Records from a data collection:
# # # # # # #
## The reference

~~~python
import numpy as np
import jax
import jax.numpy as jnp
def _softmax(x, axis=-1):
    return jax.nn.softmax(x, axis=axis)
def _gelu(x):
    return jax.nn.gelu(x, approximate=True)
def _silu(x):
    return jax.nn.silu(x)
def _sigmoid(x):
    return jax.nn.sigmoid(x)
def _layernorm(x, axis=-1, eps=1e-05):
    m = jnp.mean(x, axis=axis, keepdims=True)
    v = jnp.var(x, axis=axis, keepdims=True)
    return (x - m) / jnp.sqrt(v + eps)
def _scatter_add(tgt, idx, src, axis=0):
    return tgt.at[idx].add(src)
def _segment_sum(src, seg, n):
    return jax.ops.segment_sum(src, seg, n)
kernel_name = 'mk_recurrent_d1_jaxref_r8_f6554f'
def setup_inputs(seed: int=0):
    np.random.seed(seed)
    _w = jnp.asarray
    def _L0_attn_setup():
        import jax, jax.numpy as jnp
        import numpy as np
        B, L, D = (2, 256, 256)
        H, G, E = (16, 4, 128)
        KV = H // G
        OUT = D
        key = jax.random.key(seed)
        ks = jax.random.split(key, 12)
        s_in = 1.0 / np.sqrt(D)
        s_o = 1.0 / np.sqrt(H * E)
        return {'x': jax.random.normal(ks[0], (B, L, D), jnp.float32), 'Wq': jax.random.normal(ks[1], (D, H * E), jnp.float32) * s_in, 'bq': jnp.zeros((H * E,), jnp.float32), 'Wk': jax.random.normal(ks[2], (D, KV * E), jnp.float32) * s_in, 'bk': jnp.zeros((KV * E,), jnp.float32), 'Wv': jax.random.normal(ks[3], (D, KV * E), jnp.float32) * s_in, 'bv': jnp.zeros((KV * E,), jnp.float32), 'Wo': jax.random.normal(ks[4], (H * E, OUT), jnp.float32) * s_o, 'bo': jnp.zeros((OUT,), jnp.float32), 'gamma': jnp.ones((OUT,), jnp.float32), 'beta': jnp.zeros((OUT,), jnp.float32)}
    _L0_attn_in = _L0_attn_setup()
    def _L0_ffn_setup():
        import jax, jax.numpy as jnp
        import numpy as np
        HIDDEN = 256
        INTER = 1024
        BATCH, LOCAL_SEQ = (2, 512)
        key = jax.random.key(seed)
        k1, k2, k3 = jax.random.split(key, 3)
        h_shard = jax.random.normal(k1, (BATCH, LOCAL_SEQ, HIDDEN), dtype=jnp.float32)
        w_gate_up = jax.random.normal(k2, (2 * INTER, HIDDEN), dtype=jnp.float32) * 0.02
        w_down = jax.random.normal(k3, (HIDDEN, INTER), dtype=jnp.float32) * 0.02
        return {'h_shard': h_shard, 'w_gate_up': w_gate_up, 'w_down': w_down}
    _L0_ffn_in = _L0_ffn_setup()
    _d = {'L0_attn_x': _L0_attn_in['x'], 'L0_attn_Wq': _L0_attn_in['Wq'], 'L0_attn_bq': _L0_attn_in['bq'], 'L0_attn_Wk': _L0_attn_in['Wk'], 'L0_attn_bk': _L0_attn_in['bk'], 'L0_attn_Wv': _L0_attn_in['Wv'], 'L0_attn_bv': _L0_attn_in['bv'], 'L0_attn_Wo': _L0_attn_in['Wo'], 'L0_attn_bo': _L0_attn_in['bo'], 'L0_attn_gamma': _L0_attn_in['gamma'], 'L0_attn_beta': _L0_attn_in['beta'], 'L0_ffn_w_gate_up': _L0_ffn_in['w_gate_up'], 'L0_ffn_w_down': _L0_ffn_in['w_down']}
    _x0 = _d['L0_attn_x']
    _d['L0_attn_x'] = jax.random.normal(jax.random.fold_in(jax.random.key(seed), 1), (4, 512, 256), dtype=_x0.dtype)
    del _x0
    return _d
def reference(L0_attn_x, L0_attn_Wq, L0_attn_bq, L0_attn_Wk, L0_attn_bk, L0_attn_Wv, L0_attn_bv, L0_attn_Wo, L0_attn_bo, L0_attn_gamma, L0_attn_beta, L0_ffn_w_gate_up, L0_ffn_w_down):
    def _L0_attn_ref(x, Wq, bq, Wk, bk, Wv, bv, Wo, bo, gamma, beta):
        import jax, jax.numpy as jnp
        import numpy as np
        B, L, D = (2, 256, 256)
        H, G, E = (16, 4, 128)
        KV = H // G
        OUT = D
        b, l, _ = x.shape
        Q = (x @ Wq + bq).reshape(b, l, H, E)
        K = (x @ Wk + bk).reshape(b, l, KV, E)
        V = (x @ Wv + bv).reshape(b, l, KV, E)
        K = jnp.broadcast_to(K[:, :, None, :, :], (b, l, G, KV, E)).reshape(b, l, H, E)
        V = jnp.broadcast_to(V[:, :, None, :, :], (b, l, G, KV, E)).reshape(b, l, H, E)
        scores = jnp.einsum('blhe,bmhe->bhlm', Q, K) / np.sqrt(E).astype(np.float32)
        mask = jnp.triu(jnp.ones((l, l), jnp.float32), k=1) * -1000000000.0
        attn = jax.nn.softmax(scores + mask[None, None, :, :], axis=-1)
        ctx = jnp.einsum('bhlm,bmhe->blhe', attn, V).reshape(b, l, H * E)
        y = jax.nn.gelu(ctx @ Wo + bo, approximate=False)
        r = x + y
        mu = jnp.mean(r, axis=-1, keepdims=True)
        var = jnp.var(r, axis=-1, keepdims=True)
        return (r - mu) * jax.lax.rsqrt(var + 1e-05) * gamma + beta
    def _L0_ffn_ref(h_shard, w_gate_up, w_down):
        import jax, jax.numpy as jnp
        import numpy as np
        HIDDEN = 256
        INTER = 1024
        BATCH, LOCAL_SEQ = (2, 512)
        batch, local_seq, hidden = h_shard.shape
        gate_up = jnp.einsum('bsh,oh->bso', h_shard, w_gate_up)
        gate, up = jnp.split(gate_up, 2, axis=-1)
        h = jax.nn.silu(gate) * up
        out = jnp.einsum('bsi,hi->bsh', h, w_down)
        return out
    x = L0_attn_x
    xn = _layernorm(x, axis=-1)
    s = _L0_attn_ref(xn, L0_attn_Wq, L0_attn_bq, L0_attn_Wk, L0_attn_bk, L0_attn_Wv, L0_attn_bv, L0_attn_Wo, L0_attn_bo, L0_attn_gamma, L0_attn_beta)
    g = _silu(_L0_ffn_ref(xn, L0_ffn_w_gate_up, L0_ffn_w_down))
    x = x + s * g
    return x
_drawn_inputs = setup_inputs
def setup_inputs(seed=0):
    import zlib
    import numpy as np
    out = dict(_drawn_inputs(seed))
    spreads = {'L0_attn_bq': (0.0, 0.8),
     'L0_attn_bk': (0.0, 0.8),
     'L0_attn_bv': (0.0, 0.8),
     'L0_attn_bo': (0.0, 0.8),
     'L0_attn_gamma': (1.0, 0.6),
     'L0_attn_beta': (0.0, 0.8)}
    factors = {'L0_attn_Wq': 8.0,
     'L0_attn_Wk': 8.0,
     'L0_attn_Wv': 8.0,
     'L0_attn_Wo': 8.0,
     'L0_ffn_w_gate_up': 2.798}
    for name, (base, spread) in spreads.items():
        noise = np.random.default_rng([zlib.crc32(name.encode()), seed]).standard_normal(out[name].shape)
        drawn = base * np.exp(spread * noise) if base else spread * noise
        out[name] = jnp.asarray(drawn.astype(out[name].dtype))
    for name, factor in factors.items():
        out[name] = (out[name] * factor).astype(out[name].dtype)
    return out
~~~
# # # # # # #
# Exercise description:
List every line above that holds the word "seed".

# Answer section:
def setup_inputs(seed: int=0):
    np.random.seed(seed)
        key = jax.random.key(seed)
        key = jax.random.key(seed)
    _d['L0_attn_x'] = jax.random.normal(jax.random.fold_in(jax.random.key(seed), 1), (4, 512, 256), dtype=_x0.dtype)
def setup_inputs(seed=0):
    out = dict(_drawn_inputs(seed))
        noise = np.random.default_rng([zlib.crc32(name.encode()), seed]).standard_normal(out[name].shape)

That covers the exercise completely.